Skip to content

[Feature]: AFD Decoupled Deployment + Separate Attn/FFN Weights with Asymmetric Flexible Allocation #195

@jiangkuaixue123

Description

@jiangkuaixue123

🚀 The feature, motivation and pitch

It supports the decoupled deployment of AFD, where the weights of Attention (Attn) and Feed-Forward Network (FFN) are deployed separately, and an asymmetric and flexible ratio allocation is implemented.

Motivation.

In large-scale Mixture-of-Experts (MoE) inference, the advantages of sparsity during the decoding phase necessitate a continuous expansion of expert parallelism (EP). Previous designs (e.g., DeepEP [1]) have enhanced throughput at scale but exhibit limited scalability due to the placement of EP shards across data-parallel (DP) ranks. Recently, Attention–FFN disaggregation (AFD) has been proposed by ByteDance [2], StepFun [3], and Huawei [4].

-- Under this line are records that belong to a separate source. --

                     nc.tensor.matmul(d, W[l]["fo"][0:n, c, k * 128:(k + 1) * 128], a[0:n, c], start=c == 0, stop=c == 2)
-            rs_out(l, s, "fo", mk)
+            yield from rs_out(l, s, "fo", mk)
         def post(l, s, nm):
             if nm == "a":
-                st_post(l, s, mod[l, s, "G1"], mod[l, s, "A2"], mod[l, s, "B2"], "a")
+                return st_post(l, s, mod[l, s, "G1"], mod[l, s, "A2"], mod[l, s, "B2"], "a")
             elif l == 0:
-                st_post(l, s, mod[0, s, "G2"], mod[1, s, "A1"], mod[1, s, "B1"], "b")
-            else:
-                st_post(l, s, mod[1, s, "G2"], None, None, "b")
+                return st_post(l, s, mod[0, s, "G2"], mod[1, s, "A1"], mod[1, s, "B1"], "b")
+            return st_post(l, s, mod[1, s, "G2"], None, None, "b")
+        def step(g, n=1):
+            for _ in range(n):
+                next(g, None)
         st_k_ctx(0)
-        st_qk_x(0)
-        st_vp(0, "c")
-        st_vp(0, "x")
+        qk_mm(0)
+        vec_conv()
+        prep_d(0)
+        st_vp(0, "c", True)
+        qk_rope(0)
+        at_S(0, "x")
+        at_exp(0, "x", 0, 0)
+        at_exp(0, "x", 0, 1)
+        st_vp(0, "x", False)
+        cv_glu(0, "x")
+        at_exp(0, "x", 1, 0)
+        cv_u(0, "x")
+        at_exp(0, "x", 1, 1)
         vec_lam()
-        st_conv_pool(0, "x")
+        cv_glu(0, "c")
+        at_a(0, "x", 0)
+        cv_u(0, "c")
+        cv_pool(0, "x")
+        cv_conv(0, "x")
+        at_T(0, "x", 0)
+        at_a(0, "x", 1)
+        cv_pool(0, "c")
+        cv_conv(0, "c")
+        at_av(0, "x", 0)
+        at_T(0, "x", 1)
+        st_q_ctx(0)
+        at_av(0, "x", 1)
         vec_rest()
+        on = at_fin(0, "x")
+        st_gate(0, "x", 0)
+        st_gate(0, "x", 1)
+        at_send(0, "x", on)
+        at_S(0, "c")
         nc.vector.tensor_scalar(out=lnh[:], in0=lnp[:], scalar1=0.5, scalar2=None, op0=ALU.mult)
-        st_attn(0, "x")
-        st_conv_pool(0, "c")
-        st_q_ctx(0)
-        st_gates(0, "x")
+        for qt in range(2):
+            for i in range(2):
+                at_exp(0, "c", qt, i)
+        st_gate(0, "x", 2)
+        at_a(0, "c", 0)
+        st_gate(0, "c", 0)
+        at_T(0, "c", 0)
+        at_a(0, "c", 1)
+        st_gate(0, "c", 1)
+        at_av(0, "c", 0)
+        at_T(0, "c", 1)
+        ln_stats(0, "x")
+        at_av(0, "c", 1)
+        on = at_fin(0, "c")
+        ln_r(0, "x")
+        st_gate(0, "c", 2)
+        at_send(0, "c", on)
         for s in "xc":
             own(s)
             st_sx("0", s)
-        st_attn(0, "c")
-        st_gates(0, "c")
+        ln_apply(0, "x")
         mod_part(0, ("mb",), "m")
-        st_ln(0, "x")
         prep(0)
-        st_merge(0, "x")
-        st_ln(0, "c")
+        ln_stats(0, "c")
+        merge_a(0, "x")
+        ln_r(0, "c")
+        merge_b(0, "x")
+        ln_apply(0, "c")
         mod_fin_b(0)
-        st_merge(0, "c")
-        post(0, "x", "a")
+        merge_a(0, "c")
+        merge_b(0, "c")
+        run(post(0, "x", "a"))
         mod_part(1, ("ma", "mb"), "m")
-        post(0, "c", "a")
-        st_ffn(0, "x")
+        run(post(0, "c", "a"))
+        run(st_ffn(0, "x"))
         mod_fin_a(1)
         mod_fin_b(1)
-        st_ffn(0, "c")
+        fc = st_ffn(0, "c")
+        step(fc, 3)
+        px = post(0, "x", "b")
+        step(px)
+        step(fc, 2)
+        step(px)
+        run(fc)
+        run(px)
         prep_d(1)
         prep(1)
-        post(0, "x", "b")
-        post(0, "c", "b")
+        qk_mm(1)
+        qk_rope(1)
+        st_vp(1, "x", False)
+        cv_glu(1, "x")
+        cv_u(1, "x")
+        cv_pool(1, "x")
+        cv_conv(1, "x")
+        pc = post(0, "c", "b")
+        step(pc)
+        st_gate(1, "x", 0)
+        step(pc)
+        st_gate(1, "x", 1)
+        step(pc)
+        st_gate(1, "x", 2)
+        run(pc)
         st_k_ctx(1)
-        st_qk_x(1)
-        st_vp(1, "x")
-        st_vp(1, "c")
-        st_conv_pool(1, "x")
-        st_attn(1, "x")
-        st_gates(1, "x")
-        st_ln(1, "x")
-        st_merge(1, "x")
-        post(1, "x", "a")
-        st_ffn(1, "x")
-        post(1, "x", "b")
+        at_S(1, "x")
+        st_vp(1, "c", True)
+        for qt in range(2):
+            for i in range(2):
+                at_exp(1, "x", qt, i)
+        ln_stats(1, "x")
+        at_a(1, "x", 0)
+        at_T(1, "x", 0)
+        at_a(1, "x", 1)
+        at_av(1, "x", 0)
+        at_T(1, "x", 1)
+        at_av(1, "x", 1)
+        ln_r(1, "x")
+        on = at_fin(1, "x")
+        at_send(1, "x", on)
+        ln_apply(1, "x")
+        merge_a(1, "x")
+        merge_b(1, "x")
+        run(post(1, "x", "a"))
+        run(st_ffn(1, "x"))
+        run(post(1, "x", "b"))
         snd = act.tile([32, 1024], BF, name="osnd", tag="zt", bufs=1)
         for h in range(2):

The underlying rationale is clear: the attention phase is constrained by memory, while the FFN/expert phase is limited by computational power. Therefore, a singular, homogeneous deployment cannot concurrently optimize both. Module-wise heterogeneous placement proves advantageous as EP continues to scale.

AFD introduces extra and frequent communication between Attention and FFN instances. Communication efficiency thus becomes a key factor for end-to-end throughput. In particular, for MoE models, two schemes can be used for A2F and F2A data transfer, the difference of which lies in whether the EP-related token dispatch/combine logic is coupled in A2F/F2A.

Image

Architecture Design:

High-level design:

Image

Deploy a global AFDConnector Manager to discover attention&ffn instances. The coordinator is deployed at start time and it waits for registration from each attention or ffn instance. The coordinator maintains the IPs, GPU ranks, etc. of the instances, which helps to set up communication groups or P2P connections.
Each vLLM worker deploys a AFDConnector Worker that orchestrates communication resources and registers necessary information to the Coordinator.
The Manager collects the local expert information from each Worker and broadcasts them back to all Workers. Each Worker will hold the location information of all the physical experts after the start up phase.

Alternatives

No response

Additional context

No response

Before submitting a new issue...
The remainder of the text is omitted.